What is needed: From the data that follows, copy every line with the string "them".
====
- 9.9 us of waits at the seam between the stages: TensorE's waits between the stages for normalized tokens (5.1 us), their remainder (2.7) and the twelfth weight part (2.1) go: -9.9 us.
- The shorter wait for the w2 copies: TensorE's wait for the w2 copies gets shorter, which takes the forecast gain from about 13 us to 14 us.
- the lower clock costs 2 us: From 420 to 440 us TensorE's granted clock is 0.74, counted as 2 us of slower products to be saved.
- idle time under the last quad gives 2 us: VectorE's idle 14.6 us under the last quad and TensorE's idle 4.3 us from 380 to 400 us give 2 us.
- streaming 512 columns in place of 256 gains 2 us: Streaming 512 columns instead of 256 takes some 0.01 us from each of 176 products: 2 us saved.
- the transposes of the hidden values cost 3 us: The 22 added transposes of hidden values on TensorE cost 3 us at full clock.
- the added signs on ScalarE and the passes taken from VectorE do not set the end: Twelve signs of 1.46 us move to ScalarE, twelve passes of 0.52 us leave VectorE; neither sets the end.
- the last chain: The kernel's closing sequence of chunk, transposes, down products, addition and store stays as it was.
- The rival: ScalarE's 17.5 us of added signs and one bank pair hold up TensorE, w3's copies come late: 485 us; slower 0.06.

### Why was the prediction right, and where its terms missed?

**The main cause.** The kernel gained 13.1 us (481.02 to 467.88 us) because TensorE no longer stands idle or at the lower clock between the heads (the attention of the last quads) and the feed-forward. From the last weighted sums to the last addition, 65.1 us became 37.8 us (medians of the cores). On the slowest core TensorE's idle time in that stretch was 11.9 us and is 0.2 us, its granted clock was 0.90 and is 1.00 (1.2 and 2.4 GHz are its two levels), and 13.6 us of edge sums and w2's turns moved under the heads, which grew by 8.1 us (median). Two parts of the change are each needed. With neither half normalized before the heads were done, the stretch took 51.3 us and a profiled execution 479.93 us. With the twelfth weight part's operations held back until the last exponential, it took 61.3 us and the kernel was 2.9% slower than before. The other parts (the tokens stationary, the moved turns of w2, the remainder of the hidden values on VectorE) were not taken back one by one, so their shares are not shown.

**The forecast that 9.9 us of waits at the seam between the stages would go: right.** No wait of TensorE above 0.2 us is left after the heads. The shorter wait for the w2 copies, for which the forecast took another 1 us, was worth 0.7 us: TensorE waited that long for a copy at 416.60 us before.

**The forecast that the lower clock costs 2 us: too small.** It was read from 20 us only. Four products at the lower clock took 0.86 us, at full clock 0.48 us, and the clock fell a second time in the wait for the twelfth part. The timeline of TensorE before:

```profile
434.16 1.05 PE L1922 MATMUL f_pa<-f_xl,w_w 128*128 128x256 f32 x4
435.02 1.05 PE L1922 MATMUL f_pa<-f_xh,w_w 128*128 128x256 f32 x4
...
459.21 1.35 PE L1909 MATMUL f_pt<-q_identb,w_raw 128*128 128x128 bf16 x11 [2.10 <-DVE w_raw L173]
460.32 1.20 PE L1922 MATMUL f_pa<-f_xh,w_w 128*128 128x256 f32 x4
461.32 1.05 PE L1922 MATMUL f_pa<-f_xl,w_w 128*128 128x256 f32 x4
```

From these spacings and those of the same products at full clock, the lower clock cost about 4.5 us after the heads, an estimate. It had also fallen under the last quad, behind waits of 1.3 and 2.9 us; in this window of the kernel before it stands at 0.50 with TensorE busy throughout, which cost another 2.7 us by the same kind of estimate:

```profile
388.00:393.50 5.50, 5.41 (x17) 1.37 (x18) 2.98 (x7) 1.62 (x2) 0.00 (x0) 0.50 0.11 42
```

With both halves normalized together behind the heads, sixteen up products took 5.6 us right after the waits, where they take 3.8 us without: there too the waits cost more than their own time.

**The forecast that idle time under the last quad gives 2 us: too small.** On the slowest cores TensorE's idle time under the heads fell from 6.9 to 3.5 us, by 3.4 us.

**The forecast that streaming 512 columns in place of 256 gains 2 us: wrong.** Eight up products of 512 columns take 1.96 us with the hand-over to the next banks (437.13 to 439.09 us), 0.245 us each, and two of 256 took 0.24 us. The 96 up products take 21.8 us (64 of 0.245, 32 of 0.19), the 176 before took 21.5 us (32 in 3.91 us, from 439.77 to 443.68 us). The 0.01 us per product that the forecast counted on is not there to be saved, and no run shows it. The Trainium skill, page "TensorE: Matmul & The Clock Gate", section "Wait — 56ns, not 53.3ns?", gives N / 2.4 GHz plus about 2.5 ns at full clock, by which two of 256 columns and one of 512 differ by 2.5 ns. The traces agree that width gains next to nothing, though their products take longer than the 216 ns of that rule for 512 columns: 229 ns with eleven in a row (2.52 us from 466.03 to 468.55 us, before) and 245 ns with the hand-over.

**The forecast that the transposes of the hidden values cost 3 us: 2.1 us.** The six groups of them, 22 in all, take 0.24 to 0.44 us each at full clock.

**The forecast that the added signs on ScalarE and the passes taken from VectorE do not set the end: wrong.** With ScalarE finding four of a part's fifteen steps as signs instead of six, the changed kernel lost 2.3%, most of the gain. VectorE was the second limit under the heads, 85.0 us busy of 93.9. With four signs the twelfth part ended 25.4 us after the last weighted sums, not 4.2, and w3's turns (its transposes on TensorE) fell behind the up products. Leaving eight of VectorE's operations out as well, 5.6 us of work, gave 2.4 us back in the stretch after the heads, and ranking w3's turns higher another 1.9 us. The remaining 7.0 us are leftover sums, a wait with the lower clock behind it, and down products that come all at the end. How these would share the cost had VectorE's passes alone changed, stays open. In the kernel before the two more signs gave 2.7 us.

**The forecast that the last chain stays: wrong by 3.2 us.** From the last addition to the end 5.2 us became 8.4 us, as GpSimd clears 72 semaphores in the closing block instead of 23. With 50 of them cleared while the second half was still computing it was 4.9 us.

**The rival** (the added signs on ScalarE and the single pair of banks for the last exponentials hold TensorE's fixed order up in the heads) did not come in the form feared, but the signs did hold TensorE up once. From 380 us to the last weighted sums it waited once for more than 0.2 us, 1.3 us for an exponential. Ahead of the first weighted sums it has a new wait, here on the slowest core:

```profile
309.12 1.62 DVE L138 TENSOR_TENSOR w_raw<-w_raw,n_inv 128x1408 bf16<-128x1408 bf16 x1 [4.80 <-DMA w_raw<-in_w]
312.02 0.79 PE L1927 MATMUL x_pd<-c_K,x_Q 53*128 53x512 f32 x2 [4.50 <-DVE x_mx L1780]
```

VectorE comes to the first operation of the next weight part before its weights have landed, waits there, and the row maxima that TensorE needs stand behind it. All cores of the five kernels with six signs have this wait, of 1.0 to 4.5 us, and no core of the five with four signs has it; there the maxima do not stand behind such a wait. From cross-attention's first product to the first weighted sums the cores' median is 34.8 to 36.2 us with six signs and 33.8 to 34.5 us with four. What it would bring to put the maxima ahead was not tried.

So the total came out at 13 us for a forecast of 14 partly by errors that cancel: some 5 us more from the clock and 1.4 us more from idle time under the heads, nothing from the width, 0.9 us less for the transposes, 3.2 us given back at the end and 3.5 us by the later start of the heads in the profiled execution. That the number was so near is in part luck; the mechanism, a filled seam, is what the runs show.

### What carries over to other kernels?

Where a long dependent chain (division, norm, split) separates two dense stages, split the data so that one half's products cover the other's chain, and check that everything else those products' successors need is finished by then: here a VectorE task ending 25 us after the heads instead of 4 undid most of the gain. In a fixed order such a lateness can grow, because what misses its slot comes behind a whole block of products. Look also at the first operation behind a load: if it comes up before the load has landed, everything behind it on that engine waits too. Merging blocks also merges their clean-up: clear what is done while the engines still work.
====
Task result:
**The forecast that the transposes of the hidden values cost 3 us: 2.1 us.** The six groups of them, 22 in all, take 0.24 to 0.44 us each at full clock.
**The forecast that the last chain stays: wrong by 3.2 us.** From the last addition to the end 5.2 us became 8.4 us, as GpSimd clears 72 semaphores in the closing block instead of 23. With 50 of them cleared while the second half was still computing it was 4.9 us.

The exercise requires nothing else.